Blood test to measure NfL may predict Huntington’s onset early
Greater NfL increases predict more severe motor, cognitive problems
Blood levels of neurofilament light protein (NfL) in people who carry Huntington’s disease-causing mutations, but aren’t showing symptoms, can identify those who will develop the disease in the next decade.
These are the findings of a 14-year study that also showed that greater increases in blood NfL levels, a marker of nerve damage, predict more severe motor and cognitive problems.
Also, while NfL levels rose relatively slowly during the early presymptomatic phase, when there are no overt symptoms, they increased rapidly immediately before their onset.
The study, “A 14-year longitudinal study of neurofilament light chain dynamics in premanifest and transitional Huntington’s disease,” was published in the Journal of Neurology.
Huntington’s is a neurodegenerative disorder caused by excessive repeats of three DNA building blocks — C, A, and G — in the HTT gene. While the gene normally contains 10-35 repeats, people with 40 or more repeats almost always develop Huntington’s. The more CAG repeats a person has, the earlier they tend to develop Huntington’s symptoms.
Because obvious motor symptoms typically emerge between ages 30 to 50, people carrying excessive CAG repeats in HTT, who are also known as carriers, have a prolonged presymptomatic phase.
Despite extensive research efforts to identify biomarkers to predict the onset of Huntington’s, current methods remain limited.
The potential of NfL as Huntington’s biomarker
Levels of NfL in blood and spinal fluid have shown potential for being biomarkers of Huntington’s onset and clinical severity. However, the few studies to measure NfL level changes in presymptomatic carriers are limited to three years.

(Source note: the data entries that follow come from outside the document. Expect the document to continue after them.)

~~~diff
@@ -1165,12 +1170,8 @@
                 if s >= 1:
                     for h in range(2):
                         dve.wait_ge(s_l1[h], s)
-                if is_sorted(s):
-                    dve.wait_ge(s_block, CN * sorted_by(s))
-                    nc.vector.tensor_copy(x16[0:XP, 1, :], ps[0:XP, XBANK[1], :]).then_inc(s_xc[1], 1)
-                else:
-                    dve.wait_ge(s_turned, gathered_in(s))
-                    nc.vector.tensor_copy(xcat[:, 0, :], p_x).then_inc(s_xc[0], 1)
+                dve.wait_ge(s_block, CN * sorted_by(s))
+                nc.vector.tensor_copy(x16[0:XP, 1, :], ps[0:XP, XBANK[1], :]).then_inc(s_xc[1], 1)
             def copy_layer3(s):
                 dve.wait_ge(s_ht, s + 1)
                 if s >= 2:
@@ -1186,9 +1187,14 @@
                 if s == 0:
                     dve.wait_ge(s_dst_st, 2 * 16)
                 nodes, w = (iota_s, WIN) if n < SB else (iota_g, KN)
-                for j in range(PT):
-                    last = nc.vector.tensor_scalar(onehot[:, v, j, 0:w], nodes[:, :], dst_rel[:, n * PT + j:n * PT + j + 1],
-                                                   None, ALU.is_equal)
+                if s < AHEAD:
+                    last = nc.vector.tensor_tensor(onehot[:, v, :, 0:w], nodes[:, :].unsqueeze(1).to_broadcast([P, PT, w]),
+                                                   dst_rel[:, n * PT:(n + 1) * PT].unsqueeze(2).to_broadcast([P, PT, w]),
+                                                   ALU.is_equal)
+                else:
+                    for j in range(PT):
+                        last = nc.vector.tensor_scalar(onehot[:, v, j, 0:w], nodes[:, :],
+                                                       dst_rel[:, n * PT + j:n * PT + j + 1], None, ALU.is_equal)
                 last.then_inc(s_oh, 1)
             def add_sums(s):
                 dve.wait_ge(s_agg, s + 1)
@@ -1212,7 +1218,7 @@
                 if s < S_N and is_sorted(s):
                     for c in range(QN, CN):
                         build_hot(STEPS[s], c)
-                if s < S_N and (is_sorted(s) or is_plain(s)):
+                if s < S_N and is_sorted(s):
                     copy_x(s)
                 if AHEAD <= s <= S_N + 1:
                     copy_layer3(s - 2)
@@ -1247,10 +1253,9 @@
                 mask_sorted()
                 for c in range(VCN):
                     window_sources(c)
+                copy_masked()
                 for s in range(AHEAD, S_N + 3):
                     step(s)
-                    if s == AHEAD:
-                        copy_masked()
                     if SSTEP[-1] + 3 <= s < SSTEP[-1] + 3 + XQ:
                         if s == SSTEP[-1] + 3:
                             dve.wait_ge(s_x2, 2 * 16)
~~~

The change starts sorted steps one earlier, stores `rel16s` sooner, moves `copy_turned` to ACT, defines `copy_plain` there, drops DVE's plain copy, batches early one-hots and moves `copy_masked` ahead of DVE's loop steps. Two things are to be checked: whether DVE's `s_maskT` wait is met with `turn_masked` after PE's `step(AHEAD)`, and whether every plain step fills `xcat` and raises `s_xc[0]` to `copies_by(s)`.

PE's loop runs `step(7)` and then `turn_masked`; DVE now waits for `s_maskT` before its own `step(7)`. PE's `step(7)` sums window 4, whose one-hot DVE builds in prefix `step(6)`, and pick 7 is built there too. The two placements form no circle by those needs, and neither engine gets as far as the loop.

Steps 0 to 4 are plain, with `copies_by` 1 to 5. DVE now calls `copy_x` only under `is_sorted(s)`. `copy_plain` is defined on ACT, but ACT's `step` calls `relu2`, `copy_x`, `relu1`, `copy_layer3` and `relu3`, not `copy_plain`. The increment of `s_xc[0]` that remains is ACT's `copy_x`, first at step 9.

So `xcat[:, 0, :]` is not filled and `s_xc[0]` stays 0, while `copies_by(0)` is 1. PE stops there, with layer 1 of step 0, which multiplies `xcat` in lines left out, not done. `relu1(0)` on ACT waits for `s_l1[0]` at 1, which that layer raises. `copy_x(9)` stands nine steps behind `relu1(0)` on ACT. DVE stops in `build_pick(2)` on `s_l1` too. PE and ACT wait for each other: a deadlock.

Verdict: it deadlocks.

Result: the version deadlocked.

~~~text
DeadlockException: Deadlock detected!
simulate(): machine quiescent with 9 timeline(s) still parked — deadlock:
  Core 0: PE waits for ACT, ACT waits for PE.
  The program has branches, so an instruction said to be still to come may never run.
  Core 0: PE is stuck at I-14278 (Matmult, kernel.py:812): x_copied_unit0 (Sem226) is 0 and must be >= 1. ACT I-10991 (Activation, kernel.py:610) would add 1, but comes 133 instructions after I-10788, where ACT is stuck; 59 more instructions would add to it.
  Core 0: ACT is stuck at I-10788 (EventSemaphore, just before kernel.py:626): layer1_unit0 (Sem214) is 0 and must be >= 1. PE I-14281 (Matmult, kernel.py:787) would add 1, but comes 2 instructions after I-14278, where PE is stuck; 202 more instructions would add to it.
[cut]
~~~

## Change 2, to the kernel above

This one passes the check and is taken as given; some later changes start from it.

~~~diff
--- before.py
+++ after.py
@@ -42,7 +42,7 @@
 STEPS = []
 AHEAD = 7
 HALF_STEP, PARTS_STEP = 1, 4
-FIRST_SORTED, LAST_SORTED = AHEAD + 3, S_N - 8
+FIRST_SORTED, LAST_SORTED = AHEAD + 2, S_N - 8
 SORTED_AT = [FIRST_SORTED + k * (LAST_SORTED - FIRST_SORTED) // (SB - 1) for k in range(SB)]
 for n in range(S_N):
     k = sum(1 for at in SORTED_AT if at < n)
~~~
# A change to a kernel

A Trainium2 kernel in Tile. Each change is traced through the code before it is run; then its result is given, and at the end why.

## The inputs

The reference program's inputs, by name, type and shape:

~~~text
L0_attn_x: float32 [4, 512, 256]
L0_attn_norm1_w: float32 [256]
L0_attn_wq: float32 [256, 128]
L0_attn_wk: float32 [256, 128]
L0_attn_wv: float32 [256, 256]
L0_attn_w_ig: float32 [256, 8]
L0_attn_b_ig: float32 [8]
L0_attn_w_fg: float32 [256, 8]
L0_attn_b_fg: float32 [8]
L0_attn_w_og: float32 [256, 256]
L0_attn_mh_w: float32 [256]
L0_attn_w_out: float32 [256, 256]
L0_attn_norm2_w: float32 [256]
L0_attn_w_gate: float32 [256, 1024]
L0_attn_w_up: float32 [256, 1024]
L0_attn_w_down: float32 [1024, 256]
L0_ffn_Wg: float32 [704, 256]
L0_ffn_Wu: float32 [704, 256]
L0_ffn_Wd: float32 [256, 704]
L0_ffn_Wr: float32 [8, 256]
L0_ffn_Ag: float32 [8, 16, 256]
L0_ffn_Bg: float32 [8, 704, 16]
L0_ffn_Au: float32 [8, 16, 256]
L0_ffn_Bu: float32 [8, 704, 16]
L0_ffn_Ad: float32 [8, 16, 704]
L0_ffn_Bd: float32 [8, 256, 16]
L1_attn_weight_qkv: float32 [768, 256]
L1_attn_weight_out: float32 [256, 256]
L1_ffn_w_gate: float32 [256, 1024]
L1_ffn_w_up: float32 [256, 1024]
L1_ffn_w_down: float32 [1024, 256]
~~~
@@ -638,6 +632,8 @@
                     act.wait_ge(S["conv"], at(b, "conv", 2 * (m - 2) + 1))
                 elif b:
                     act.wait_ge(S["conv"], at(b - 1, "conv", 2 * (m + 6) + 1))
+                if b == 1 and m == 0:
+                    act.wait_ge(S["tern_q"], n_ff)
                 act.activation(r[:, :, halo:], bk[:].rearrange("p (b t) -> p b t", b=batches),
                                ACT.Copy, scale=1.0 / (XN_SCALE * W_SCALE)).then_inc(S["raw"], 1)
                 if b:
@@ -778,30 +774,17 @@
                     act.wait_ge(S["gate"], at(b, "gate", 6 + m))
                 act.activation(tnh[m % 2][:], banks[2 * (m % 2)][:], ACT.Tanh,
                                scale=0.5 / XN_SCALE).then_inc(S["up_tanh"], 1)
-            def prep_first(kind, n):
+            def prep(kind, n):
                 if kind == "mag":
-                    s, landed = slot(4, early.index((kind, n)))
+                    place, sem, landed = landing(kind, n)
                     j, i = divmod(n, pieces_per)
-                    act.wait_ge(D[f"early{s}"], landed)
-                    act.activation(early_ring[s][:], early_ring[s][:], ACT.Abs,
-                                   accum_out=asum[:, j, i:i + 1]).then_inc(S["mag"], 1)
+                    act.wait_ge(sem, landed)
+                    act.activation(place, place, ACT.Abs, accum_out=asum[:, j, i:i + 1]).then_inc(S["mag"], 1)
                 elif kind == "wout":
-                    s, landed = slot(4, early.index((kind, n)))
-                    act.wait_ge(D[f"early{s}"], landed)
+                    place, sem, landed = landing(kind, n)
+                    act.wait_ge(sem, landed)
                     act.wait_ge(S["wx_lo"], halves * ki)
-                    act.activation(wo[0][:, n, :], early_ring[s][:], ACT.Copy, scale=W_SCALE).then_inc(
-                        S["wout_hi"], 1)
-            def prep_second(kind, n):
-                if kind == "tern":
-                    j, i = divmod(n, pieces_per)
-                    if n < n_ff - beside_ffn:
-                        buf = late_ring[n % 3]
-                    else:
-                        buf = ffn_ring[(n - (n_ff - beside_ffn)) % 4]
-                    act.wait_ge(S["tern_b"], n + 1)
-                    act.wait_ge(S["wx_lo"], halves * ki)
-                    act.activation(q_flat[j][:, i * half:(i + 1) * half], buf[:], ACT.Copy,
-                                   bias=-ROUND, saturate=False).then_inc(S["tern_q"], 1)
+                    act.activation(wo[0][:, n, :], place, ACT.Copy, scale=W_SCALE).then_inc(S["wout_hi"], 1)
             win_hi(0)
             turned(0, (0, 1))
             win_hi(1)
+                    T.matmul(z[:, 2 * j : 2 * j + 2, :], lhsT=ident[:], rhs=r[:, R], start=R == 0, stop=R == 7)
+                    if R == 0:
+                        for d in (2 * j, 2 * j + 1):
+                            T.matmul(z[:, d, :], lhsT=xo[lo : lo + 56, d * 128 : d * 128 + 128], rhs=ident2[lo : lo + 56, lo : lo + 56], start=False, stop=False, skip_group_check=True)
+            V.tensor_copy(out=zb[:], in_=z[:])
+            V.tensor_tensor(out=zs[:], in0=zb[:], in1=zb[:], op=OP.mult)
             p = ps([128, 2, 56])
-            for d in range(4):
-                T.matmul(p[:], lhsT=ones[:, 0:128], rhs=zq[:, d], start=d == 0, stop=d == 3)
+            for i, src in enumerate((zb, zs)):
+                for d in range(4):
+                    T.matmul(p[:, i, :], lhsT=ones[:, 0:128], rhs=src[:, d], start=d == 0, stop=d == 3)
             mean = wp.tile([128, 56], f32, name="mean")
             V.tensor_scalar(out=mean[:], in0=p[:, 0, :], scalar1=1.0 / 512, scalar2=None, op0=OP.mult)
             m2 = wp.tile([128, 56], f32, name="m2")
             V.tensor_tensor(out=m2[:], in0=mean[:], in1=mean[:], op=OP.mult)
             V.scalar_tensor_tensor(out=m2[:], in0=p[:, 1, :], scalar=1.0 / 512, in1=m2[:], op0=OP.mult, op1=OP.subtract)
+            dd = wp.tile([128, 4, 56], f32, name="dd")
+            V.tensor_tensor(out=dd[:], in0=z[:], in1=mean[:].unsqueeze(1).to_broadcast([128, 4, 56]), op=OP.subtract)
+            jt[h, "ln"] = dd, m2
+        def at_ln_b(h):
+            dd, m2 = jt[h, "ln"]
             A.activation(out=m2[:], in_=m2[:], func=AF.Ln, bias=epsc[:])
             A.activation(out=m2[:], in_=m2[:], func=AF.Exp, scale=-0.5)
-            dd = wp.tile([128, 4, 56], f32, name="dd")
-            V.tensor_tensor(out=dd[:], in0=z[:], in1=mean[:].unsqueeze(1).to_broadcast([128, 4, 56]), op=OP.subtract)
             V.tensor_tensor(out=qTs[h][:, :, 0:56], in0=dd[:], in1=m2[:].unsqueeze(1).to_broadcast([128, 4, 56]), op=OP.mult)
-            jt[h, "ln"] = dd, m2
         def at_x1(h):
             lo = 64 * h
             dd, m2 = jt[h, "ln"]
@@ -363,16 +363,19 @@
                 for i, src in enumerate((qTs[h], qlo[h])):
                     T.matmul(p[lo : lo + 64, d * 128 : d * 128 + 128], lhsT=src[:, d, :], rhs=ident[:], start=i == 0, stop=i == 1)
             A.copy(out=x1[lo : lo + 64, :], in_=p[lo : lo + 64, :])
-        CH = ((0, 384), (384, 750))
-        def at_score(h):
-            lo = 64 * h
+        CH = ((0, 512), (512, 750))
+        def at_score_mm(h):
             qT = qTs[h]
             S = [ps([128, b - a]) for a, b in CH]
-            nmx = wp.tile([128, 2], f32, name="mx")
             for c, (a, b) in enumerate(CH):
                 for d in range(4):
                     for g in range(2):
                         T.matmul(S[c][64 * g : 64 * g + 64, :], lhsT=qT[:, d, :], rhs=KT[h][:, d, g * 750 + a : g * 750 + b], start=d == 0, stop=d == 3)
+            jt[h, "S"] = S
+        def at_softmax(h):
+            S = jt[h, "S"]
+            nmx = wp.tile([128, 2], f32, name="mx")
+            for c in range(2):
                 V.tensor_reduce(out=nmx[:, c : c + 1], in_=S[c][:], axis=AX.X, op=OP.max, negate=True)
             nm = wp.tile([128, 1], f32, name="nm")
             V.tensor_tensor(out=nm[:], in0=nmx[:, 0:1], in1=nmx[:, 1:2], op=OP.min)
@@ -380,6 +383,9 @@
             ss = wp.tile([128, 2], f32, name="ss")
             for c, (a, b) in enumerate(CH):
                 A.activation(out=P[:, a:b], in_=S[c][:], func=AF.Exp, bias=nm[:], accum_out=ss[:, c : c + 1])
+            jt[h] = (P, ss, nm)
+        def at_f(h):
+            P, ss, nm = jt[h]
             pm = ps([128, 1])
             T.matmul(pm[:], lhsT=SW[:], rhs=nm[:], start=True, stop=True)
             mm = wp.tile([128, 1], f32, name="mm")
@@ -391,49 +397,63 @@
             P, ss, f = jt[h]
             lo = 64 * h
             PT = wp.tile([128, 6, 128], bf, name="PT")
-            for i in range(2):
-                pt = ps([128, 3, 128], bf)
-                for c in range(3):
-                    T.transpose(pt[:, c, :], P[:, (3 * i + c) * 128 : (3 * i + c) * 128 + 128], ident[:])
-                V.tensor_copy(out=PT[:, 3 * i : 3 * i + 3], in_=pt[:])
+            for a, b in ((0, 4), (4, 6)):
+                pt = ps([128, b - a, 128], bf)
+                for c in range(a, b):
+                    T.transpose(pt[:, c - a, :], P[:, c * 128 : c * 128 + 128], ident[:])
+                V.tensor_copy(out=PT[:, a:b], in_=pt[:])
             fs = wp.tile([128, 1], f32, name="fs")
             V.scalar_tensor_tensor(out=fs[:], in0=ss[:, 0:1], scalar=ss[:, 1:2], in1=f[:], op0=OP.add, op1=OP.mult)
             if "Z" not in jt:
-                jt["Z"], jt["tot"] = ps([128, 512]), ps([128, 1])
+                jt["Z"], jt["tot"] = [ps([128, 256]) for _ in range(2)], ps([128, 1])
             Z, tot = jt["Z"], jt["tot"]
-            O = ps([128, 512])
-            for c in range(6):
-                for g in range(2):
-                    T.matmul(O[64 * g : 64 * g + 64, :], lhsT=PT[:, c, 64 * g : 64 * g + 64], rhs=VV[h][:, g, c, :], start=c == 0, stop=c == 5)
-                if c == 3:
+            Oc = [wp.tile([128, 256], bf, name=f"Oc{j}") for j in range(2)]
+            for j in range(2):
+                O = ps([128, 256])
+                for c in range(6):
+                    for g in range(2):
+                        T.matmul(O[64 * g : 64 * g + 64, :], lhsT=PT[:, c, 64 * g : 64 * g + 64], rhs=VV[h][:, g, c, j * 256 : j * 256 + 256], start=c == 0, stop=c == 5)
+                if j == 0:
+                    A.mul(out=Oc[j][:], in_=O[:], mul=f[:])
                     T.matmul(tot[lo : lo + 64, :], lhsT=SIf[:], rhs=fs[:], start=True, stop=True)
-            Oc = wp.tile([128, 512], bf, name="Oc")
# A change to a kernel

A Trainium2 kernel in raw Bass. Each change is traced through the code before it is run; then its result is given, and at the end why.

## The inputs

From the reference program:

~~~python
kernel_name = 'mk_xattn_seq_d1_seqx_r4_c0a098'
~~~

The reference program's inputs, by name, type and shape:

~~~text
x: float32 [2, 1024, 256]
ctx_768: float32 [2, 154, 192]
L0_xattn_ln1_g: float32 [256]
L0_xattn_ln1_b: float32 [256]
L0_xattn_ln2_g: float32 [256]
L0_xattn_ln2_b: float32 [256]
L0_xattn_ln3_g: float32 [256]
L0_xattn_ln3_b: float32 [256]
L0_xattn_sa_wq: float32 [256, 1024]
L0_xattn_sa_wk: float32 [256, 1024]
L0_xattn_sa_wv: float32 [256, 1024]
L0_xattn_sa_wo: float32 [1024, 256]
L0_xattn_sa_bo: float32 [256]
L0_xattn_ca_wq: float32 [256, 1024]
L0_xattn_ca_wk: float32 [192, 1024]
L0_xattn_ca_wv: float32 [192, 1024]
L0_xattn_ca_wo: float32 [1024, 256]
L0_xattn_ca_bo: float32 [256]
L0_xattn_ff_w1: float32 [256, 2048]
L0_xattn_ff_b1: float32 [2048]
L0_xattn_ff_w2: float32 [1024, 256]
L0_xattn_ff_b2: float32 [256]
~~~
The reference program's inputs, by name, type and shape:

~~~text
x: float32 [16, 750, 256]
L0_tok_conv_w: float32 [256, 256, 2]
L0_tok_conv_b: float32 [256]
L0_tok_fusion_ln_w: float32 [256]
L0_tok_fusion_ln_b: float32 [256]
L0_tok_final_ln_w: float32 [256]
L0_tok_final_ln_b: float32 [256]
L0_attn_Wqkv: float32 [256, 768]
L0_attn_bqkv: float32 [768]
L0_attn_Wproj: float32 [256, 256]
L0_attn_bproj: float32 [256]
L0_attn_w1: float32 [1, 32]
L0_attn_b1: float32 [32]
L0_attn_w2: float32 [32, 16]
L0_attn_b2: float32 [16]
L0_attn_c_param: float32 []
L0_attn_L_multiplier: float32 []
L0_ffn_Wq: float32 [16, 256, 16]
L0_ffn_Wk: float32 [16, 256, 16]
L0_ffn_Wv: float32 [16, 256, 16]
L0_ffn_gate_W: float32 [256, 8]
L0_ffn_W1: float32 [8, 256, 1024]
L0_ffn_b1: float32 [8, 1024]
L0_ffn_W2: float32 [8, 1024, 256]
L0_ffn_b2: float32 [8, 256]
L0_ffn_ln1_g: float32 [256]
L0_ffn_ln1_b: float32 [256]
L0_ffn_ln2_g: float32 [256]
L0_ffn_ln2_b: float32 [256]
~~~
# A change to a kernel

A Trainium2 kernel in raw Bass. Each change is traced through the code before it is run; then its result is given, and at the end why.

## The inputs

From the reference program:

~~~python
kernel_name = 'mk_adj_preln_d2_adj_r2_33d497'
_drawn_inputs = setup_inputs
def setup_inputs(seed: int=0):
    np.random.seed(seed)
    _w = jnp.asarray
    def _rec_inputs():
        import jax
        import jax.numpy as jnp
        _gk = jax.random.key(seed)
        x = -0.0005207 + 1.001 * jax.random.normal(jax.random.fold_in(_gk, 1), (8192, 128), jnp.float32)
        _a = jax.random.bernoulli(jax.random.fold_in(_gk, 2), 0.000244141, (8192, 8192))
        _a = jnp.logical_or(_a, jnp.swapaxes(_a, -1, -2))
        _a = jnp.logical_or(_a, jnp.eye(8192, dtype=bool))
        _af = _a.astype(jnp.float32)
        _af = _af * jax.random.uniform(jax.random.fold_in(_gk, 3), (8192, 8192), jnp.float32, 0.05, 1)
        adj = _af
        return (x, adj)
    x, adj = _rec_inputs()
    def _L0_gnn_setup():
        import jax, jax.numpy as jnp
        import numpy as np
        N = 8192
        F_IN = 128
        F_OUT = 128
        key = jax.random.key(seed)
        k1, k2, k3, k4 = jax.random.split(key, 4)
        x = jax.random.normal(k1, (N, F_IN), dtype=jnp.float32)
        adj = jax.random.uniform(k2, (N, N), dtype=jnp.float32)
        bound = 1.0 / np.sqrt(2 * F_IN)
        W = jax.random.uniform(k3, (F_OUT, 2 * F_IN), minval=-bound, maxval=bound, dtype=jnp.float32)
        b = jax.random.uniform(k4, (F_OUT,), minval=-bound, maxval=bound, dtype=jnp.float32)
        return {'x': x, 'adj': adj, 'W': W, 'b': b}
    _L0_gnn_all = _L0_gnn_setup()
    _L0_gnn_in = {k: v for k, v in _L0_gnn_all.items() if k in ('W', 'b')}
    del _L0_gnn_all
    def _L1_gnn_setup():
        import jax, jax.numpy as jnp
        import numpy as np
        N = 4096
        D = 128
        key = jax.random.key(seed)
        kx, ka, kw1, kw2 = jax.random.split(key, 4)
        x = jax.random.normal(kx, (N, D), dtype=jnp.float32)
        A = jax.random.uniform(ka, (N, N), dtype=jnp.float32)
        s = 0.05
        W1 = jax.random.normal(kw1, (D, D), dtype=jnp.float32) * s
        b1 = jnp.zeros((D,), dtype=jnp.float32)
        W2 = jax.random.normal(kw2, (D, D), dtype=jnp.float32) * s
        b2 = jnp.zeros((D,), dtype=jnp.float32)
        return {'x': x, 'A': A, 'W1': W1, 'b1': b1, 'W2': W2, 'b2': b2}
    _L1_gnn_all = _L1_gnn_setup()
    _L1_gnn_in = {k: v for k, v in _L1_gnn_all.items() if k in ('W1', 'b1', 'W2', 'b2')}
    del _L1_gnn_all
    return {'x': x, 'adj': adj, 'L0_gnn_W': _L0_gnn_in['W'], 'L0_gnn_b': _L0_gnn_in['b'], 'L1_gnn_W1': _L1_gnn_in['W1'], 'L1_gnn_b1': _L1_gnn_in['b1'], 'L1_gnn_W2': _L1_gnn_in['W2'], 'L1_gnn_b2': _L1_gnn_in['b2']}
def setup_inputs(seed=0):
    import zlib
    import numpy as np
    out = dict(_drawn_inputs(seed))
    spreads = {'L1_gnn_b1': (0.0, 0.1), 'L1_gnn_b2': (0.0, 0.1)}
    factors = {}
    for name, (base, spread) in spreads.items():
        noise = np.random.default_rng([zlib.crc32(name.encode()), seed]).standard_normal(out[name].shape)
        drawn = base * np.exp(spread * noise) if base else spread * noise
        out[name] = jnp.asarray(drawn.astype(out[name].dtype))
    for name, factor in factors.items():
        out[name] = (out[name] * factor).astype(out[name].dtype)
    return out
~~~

Here, a team led by researchers at the University of Cambridge in the U.K. examined changes in blood NfL levels over 14 years, along with NfL levels’ predictive value for Huntington’s onset, in 21 Huntington’s carriers and 14 healthy people, who. served as controls.
All were participating in the Cambridge Huntington’s Sleep Study, where they underwent blood sampling at four time points between 2009 and 2023: baseline (2009-2010), time 2 (2011-2012), time 3 (2013-2014), and time 4 (2022-2023). The participants also underwent motor assessments at each point and completed a battery of cognitive tests at baseline and time 4.
Carriers had at least 38 CAG repeats in the HTT gene and weren’t having symptoms at the start of the study, and remained without symptoms until time 2. By the end of the study, up to 14 years later, six had begun to show subtle symptoms, a stage called prodromal Huntington’s, and eight developed full, or manifest, Huntington’s. Seven remained without symptoms, called nonconverters, while 14 had progressed to prodromal or manifest Huntington’s, that is, converters.
At the last assessment, NfL levels were significantly higher in converters than in nonconverters, who showed levels similar to healthy controls. Higher NfL levels were also significantly linked to more severe motor symptoms, as assessed by the Unified Huntington’s Disease Rating Scale-Total Motor Score (UHDRS-TMS), and poorer scores on four cognitive tests.
Converters’ NfL levels, while higher at baseline, showed an increase similar to that observed in healthy people in the early presymptomatic phase and a greater increase during late presymptomatic and conversion stages.
“A similar pattern has been observed in a number of other neurodegenerative conditions, with steepest increases in NfL seen during transition to symptomatic disease, followed by a plateau during subsequent progression,” the researchers wrote.
Further statistical analyses demonstrated that an NfL cutoff level of 24.06 picograms per mL of blood (pg/mL) at baseline could discriminate converters from those who didn’t develop symptoms after 14 years with an accuracy of 100%.
Although the annual rate of NfL change showed a much lower conversion predictability, of 64.3%, such annual changes significantly predicted more severe motor and cognitive impairment at last assessment.
When the researchers applied the 24.06 pg/ml baseline cutoff value to separate participants into high and low NfL groups, they found that UHDRS-TMS score trajectories significantly diverged over time. The high NfL group had a faster worsening in their motor functions than those with low NfL levels.
Lastly, the researchers compared data between the five carriers who converted to manifest Huntington’s and in whom the precise timing of conversion was known and the the seven who remained presymptomatic. They found that having baseline NfL levels above the cutoff increased the risk of converting by more than 12 times, a significant measure. This carrier group with high NfL levels at baseline converted after a mean of nine years.
“Baseline NfL concentrations showed excellent ability to discriminate those who underwent symptomatic conversion to manifest/prodromal disease during the 14-year study period from those who did not, and the rate of change of NfL was predictive of a number of more severe motor and cognitive clinical outcomes,” the researchers wrote. “We anticipate that both baseline and rate of change in NfL … are likely to provide best prognostic guidance.”